#### RECORDS FOR THE TASK
*** Begin section ***

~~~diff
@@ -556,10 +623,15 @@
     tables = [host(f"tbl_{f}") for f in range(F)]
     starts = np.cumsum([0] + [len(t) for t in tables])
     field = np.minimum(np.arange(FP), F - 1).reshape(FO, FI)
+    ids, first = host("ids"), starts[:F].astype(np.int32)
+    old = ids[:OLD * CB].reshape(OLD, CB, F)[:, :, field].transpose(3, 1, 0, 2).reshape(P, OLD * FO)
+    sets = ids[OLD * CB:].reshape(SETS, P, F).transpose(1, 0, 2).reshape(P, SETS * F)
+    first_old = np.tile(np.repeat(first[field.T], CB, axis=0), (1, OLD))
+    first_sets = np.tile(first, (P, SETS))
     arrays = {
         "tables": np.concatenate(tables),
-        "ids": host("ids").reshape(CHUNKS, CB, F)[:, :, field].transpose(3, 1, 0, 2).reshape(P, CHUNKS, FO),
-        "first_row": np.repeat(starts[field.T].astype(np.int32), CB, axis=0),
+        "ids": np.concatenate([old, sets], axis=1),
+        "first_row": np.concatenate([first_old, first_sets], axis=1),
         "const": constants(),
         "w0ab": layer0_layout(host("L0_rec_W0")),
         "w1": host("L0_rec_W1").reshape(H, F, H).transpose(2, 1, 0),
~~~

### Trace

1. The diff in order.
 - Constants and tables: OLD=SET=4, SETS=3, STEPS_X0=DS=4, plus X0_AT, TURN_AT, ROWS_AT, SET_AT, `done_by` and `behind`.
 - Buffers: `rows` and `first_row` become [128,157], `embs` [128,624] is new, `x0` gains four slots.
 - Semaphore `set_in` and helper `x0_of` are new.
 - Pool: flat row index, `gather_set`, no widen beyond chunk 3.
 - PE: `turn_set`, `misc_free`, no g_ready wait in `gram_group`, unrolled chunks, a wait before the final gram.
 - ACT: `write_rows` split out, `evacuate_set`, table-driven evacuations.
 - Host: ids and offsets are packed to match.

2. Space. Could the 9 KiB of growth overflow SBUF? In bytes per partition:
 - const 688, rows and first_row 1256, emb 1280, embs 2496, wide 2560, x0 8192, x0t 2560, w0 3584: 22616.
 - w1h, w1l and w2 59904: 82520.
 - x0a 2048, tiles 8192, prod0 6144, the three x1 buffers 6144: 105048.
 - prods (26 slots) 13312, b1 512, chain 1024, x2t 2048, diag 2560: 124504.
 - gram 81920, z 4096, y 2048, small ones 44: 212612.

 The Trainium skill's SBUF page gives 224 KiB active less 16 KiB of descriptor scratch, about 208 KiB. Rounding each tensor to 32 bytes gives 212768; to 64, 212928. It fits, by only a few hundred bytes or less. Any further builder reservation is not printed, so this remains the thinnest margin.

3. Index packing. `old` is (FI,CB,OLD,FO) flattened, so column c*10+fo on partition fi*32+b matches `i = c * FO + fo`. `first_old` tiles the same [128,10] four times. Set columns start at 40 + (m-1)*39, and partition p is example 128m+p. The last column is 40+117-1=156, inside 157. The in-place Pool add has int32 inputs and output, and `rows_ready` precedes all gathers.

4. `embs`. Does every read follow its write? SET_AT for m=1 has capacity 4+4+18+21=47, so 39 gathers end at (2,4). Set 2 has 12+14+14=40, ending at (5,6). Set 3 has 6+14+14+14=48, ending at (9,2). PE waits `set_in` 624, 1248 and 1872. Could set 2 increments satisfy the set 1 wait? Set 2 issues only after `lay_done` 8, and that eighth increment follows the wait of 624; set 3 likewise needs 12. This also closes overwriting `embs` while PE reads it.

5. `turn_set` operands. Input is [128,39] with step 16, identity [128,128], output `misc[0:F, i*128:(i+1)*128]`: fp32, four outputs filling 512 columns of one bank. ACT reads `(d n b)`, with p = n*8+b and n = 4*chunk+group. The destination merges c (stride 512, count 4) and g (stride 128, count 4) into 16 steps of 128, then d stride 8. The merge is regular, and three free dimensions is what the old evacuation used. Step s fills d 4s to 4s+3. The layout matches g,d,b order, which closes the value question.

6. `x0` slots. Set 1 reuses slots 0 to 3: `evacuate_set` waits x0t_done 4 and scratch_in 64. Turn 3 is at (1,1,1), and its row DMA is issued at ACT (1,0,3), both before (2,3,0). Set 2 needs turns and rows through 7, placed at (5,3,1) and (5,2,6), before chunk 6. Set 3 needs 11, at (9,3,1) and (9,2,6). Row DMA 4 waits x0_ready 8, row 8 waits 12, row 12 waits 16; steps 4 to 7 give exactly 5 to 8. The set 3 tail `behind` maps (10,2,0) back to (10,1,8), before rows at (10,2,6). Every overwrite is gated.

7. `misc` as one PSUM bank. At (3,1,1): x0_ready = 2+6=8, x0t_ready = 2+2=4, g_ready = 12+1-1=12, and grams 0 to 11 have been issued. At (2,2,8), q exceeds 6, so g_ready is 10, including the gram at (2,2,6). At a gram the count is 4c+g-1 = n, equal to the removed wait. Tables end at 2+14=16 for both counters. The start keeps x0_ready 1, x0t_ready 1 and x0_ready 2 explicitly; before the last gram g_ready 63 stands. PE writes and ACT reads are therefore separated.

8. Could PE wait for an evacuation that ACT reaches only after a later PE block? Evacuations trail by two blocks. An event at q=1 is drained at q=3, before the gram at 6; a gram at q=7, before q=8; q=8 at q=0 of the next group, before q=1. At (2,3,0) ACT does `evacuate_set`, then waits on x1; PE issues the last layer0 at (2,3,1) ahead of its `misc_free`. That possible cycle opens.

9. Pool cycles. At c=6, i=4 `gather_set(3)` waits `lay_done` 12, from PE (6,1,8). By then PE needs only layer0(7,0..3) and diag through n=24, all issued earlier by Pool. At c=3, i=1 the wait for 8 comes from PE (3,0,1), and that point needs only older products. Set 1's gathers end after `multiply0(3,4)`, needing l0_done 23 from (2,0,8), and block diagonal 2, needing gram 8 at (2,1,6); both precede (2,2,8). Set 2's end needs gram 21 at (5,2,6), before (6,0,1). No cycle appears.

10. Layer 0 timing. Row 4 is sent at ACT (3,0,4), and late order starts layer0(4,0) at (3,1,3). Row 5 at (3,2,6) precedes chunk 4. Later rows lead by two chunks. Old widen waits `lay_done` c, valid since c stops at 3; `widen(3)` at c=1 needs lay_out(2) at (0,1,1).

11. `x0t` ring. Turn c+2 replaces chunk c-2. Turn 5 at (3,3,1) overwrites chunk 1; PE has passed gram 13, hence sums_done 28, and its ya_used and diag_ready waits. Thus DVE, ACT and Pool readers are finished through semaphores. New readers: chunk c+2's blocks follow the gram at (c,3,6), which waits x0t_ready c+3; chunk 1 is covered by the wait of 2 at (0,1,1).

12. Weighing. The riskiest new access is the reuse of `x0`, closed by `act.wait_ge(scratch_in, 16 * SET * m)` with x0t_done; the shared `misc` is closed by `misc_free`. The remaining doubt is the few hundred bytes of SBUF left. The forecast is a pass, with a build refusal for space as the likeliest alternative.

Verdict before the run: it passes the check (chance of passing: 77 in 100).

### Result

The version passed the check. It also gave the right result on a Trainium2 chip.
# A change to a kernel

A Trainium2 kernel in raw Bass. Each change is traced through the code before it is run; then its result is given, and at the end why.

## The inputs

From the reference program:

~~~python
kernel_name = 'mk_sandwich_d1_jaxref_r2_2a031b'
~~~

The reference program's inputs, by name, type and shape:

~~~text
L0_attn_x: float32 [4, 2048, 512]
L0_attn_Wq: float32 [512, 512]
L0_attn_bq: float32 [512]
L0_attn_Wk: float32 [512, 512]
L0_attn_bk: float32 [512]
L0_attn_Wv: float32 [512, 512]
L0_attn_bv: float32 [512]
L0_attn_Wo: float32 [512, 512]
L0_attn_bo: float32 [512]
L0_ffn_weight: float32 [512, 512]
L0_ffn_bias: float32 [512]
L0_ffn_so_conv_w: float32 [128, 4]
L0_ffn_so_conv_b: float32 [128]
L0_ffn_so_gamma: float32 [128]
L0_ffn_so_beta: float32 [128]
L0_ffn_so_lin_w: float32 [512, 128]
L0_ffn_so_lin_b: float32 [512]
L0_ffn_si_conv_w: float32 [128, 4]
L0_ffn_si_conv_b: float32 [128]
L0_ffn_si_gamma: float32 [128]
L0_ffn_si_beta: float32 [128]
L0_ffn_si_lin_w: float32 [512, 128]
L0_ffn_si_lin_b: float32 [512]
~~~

*** End section ***

#### TASK GOAL
Every line that contains the string "embs" should be copied from the records.

#### OUTPUT BELOW
 - Buffers: `rows` and `first_row` become [128,157], `embs` [128,624] is new, `x0` gains four slots.
 - const 688, rows and first_row 1256, emb 1280, embs 2496, wide 2560, x0 8192, x0t 2560, w0 3584: 22616.
4. `embs`. Does every read follow its write? SET_AT for m=1 has capacity 4+4+18+21=47, so 39 gathers end at (2,4). Set 2 has 12+14+14=40, ending at (5,6). Set 3 has 6+14+14+14=48, ending at (9,2). PE waits `set_in` 624, 1248 and 1872. Could set 2 increments satisfy the set 1 wait? Set 2 issues only after `lay_done` 8, and that eighth increment follows the wait of 624; set 3 likewise needs 12. This also closes overwriting `embs` while PE reads it.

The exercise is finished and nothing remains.